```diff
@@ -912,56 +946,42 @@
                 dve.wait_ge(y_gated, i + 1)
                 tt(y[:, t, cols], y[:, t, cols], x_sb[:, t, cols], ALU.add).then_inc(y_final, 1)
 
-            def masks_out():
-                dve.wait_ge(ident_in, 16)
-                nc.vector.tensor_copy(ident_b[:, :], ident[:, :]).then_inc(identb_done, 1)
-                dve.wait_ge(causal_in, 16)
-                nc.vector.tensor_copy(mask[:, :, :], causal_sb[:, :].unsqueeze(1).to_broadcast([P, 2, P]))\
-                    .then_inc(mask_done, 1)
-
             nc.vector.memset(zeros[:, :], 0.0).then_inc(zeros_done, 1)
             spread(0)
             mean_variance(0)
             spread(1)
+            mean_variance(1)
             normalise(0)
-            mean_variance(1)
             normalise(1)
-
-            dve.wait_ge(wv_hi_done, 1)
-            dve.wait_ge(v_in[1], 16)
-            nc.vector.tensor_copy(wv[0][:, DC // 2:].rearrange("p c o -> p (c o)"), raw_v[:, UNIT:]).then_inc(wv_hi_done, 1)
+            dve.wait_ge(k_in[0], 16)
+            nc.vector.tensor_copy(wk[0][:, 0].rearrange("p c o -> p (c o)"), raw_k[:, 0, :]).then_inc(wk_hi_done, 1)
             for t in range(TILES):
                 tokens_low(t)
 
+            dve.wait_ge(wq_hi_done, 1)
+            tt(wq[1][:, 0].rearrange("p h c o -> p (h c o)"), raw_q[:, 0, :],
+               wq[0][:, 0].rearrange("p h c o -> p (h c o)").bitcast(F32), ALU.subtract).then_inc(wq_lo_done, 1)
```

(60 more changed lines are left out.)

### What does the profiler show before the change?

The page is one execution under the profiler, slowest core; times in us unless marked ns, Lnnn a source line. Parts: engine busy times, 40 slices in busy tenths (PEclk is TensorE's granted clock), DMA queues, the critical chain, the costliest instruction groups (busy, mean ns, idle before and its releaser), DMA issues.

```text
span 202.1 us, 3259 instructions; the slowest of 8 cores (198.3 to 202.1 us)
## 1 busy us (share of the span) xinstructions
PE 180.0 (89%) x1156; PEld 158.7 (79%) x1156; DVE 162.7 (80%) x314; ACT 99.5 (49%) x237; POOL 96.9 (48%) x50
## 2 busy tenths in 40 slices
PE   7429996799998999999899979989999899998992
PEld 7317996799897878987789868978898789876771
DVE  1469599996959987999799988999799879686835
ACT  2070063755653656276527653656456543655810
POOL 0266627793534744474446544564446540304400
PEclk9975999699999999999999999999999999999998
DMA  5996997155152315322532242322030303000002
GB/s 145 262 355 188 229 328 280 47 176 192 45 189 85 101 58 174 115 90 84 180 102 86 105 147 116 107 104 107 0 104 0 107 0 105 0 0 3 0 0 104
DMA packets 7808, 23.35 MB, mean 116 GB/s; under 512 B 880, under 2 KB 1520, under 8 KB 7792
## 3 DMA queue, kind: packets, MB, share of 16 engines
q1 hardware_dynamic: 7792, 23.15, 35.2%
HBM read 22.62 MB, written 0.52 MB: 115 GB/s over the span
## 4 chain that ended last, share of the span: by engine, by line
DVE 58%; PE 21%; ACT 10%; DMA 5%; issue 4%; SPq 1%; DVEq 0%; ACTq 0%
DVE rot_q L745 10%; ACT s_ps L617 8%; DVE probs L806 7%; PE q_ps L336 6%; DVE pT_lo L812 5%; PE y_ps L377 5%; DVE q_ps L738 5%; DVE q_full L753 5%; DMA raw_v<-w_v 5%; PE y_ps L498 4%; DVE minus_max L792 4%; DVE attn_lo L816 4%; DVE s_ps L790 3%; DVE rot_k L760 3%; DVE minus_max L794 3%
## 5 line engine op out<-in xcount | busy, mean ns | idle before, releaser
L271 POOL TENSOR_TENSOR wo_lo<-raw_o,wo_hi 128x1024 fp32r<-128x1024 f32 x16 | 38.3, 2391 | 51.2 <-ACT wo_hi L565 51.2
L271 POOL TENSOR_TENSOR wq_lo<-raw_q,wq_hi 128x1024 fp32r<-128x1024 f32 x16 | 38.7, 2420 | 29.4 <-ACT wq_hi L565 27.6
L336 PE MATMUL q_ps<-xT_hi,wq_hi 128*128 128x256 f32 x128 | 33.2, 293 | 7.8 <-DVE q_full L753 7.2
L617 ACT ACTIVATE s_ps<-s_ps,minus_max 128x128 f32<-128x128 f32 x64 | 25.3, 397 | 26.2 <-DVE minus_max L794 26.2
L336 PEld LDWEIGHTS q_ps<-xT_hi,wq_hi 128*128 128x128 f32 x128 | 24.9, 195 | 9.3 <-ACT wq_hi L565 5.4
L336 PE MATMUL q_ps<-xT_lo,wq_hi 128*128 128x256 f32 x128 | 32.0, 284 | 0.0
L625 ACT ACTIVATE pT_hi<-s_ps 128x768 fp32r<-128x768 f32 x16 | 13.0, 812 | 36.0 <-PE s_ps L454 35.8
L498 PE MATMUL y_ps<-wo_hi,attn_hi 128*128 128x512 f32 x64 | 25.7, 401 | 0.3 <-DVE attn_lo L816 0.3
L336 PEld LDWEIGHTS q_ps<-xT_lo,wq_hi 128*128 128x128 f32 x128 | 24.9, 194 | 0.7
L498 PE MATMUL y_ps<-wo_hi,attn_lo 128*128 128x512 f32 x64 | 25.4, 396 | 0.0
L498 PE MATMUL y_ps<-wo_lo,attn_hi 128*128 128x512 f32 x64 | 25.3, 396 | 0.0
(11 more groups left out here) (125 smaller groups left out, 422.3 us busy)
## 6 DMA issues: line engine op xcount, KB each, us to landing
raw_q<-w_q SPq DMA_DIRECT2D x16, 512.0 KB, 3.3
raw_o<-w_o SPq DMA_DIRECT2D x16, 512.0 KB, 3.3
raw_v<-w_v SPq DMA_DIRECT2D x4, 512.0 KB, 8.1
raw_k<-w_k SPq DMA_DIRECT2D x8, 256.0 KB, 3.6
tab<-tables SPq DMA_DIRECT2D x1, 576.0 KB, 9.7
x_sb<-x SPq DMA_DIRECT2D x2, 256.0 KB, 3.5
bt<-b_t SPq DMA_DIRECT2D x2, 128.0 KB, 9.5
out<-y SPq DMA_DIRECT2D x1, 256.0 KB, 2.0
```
---
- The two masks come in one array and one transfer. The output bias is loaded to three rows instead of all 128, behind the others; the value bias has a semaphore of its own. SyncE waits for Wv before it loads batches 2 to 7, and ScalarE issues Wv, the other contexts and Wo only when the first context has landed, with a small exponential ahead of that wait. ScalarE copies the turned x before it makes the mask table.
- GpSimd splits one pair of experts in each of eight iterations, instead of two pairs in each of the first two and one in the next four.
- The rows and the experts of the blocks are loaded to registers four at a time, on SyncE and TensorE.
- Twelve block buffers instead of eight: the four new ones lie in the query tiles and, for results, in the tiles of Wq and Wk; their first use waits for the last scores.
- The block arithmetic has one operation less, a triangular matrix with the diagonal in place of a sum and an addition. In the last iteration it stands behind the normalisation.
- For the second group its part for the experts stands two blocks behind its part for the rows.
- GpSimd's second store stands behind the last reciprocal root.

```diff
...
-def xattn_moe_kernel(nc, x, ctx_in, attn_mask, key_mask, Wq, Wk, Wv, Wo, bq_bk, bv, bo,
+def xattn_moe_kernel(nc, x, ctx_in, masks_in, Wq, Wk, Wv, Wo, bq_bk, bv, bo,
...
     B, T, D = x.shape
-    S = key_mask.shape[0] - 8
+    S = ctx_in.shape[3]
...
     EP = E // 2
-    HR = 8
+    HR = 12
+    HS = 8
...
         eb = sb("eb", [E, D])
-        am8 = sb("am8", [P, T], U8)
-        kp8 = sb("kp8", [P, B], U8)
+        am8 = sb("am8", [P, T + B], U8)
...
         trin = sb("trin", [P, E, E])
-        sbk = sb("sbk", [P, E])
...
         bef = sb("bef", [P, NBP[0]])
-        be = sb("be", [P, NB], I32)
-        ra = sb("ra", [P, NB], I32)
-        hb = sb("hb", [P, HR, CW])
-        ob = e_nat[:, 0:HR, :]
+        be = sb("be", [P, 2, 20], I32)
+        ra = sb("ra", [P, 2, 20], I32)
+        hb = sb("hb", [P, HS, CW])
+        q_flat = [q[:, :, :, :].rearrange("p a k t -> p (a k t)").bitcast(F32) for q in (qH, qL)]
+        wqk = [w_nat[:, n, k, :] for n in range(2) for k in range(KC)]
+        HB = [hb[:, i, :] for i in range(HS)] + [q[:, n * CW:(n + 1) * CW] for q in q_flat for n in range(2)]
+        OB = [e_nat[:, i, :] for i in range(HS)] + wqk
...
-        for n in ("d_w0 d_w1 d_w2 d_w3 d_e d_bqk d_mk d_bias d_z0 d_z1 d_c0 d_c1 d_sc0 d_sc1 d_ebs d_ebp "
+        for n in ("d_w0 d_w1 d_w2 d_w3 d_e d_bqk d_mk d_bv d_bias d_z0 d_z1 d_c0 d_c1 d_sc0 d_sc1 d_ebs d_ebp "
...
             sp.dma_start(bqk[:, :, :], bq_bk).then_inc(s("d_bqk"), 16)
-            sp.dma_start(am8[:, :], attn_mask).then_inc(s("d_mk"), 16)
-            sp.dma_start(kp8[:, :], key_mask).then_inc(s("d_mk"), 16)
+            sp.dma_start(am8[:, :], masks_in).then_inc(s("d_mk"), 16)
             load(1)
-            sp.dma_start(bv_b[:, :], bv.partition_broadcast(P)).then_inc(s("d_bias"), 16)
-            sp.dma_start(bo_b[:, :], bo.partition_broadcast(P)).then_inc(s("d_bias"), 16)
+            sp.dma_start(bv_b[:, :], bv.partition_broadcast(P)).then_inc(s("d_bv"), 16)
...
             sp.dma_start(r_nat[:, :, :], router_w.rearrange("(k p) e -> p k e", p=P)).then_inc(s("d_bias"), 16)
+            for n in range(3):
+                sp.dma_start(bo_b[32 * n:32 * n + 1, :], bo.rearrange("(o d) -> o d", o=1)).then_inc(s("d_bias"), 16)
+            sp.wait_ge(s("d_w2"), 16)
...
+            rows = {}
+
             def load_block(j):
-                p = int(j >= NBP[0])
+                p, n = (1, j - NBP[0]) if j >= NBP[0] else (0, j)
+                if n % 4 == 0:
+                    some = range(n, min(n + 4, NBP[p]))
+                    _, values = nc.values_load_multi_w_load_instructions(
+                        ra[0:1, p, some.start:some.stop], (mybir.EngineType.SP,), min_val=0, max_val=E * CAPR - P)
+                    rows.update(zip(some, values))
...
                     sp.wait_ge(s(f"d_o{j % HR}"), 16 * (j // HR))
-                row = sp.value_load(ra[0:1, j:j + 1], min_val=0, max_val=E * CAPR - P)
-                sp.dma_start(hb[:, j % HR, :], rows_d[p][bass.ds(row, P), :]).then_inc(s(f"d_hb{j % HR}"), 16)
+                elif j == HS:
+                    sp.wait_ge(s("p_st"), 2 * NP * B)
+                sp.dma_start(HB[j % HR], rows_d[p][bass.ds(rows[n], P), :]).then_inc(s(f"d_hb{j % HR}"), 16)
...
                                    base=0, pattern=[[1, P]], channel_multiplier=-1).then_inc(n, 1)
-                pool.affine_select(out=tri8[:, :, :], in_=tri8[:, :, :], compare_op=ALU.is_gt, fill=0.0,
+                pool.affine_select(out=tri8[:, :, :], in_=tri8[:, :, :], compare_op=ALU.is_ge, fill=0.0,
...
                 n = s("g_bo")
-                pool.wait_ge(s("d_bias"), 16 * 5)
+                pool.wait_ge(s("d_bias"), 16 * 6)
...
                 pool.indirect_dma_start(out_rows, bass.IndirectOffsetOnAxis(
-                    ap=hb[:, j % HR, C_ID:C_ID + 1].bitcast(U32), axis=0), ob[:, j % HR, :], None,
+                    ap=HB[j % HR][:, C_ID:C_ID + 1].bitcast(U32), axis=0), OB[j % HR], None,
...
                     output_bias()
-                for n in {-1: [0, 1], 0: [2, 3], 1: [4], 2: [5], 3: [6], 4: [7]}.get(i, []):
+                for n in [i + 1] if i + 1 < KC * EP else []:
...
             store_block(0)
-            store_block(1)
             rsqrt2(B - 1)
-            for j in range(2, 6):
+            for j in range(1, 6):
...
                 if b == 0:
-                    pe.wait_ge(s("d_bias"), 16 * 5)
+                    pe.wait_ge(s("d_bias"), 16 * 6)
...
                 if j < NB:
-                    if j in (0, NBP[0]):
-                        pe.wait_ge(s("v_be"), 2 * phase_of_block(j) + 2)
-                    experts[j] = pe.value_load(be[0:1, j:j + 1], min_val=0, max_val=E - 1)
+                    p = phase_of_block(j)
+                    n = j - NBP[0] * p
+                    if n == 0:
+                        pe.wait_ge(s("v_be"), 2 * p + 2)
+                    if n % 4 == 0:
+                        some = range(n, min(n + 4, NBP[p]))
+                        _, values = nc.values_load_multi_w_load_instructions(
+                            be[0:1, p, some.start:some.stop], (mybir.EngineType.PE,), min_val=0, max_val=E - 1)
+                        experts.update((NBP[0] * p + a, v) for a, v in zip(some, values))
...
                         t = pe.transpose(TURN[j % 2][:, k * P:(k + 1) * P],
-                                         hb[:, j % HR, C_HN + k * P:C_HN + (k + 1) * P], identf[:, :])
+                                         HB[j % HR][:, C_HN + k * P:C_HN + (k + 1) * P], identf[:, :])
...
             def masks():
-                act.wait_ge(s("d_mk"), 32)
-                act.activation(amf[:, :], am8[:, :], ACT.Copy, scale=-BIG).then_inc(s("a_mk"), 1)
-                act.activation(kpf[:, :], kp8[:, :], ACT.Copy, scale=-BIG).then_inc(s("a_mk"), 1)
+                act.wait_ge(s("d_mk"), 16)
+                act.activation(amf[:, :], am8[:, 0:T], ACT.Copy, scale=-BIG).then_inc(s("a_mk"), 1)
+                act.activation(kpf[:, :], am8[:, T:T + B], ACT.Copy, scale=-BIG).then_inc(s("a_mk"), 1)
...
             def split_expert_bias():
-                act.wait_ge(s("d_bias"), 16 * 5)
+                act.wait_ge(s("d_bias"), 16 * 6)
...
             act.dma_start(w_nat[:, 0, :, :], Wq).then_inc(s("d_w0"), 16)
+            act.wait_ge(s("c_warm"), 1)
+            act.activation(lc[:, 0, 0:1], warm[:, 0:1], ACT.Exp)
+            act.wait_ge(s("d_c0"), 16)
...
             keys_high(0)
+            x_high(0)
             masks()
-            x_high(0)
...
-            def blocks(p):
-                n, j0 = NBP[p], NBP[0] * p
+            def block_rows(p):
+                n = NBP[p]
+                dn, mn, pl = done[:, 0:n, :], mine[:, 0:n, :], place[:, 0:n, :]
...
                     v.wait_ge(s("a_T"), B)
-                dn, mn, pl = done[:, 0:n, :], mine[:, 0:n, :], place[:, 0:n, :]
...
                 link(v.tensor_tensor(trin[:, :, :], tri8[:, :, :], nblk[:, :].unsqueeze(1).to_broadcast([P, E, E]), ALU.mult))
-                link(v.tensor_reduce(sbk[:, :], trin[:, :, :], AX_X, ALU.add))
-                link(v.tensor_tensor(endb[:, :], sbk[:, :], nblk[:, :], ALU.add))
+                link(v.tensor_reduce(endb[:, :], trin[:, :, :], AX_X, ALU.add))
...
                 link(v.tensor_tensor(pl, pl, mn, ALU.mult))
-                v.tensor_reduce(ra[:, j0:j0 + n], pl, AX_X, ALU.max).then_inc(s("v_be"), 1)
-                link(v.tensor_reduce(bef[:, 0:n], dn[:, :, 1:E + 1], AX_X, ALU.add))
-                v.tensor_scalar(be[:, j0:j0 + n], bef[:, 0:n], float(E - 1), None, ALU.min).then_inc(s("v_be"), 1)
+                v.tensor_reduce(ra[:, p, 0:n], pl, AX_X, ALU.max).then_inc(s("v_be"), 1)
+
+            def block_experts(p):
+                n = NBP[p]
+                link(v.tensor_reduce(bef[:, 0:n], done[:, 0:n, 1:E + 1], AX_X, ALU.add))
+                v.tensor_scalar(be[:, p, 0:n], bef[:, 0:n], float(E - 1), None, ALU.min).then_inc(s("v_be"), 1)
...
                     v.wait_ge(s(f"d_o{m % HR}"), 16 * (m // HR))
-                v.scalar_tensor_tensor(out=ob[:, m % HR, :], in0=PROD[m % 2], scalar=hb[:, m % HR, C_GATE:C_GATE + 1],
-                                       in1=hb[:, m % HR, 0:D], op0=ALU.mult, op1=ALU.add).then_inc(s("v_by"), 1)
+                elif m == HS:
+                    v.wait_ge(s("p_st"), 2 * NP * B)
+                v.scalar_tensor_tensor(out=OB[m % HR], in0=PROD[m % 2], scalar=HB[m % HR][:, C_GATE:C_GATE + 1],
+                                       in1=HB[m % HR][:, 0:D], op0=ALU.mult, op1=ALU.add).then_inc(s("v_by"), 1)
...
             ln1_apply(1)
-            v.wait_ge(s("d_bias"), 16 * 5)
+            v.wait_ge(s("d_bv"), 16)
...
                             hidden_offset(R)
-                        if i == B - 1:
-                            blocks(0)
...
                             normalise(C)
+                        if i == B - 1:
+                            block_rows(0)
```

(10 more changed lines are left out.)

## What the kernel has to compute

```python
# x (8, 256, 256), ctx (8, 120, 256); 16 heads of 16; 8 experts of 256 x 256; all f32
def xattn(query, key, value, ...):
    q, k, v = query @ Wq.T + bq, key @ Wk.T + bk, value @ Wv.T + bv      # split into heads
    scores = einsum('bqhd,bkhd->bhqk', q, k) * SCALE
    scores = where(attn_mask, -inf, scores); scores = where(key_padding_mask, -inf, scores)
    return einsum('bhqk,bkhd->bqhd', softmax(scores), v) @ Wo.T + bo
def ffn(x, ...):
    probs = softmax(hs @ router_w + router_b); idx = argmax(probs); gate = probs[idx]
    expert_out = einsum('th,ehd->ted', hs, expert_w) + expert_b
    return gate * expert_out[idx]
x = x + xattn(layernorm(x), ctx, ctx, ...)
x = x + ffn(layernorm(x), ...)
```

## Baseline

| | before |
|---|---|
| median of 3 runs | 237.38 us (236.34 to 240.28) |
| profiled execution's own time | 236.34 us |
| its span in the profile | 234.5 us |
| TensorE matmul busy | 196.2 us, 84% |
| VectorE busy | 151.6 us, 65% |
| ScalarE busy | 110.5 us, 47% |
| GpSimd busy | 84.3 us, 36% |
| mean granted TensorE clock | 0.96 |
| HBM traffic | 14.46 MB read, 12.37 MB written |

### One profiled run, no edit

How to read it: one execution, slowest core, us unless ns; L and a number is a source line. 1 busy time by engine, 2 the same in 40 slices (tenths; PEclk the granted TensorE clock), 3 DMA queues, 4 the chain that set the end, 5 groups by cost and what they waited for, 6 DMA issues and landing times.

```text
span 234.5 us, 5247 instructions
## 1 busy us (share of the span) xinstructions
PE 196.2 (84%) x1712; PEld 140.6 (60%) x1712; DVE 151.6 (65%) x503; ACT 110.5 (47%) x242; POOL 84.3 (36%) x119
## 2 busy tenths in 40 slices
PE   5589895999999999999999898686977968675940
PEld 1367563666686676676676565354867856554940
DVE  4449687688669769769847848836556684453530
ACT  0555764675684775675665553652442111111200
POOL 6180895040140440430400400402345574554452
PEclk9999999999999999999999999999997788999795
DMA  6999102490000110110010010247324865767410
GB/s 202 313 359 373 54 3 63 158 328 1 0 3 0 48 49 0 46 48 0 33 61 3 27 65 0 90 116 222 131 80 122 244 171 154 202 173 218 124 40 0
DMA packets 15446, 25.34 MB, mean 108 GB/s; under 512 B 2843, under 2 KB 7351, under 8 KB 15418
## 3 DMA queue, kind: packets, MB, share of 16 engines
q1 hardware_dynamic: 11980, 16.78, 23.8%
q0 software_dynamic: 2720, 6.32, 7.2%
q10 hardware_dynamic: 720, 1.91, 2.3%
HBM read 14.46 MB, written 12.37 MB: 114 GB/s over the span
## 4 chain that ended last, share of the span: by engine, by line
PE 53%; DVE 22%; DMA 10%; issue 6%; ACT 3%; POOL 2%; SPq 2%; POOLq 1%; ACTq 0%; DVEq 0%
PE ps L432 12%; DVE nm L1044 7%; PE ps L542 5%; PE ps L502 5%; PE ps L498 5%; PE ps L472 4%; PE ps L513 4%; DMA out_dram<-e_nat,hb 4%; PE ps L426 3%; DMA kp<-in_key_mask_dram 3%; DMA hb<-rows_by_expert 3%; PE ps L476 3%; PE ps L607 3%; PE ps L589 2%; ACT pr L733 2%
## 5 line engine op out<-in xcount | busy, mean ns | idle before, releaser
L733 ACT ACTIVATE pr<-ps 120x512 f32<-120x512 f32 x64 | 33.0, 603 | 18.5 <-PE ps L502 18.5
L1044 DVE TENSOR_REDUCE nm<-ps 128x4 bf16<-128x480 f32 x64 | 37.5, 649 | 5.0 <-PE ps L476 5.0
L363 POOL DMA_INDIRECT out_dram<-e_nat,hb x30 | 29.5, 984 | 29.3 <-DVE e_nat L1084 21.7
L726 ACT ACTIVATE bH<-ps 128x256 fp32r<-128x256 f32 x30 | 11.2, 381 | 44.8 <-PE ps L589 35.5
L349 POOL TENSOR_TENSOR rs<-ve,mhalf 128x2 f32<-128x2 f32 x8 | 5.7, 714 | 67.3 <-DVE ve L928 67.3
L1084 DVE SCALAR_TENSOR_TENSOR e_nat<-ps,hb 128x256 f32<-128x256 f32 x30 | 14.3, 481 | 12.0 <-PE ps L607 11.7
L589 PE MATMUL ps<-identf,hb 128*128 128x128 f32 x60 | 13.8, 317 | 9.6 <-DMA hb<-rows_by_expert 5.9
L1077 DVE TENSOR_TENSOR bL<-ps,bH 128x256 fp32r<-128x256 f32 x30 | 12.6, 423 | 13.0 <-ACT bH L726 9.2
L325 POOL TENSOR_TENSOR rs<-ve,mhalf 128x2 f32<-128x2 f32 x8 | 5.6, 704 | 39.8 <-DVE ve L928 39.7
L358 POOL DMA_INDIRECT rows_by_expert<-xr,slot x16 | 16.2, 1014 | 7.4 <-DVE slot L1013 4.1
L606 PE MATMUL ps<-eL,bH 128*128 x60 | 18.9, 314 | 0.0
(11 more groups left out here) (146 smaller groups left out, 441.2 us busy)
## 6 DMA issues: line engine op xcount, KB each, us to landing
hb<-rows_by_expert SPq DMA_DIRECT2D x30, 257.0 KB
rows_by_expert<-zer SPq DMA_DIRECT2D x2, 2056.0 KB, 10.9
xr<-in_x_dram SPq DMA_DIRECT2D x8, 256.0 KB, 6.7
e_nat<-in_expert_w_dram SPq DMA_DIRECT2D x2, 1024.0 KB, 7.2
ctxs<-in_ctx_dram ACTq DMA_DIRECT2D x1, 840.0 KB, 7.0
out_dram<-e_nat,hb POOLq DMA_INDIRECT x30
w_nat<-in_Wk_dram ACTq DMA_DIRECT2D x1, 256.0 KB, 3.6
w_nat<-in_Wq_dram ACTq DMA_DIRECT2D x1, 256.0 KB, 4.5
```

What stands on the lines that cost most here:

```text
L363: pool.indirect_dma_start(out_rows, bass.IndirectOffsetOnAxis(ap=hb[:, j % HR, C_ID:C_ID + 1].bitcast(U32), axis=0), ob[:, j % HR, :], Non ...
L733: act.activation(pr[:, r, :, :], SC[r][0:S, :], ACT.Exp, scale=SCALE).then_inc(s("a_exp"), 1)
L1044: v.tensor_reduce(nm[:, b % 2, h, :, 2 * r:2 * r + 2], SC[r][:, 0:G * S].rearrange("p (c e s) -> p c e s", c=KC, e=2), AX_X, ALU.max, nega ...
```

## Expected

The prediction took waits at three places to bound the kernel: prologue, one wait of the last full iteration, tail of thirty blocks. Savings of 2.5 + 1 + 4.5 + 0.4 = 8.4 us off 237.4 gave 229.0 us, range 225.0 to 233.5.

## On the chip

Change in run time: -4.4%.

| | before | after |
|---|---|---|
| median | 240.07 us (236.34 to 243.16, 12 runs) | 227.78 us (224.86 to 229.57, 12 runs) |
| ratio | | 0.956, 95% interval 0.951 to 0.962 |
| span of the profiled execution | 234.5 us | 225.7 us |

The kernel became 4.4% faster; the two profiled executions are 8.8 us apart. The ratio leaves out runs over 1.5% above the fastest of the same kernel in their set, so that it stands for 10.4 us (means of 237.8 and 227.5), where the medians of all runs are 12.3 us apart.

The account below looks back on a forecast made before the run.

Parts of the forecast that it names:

- [PROBLEM STATEMENT] Show, from the listing above, every line holding the word "DVEq".

- [OUTPUT]
DVE 58%; PE 21%; ACT 10%; DMA 5%; issue 4%; SPq 1%; DVEq 0%; ACTq 0%
PE 53%; DVE 22%; DMA 10%; issue 6%; ACT 3%; POOL 2%; SPq 2%; POOLq 1%; ACTq 0%; DVEq 0%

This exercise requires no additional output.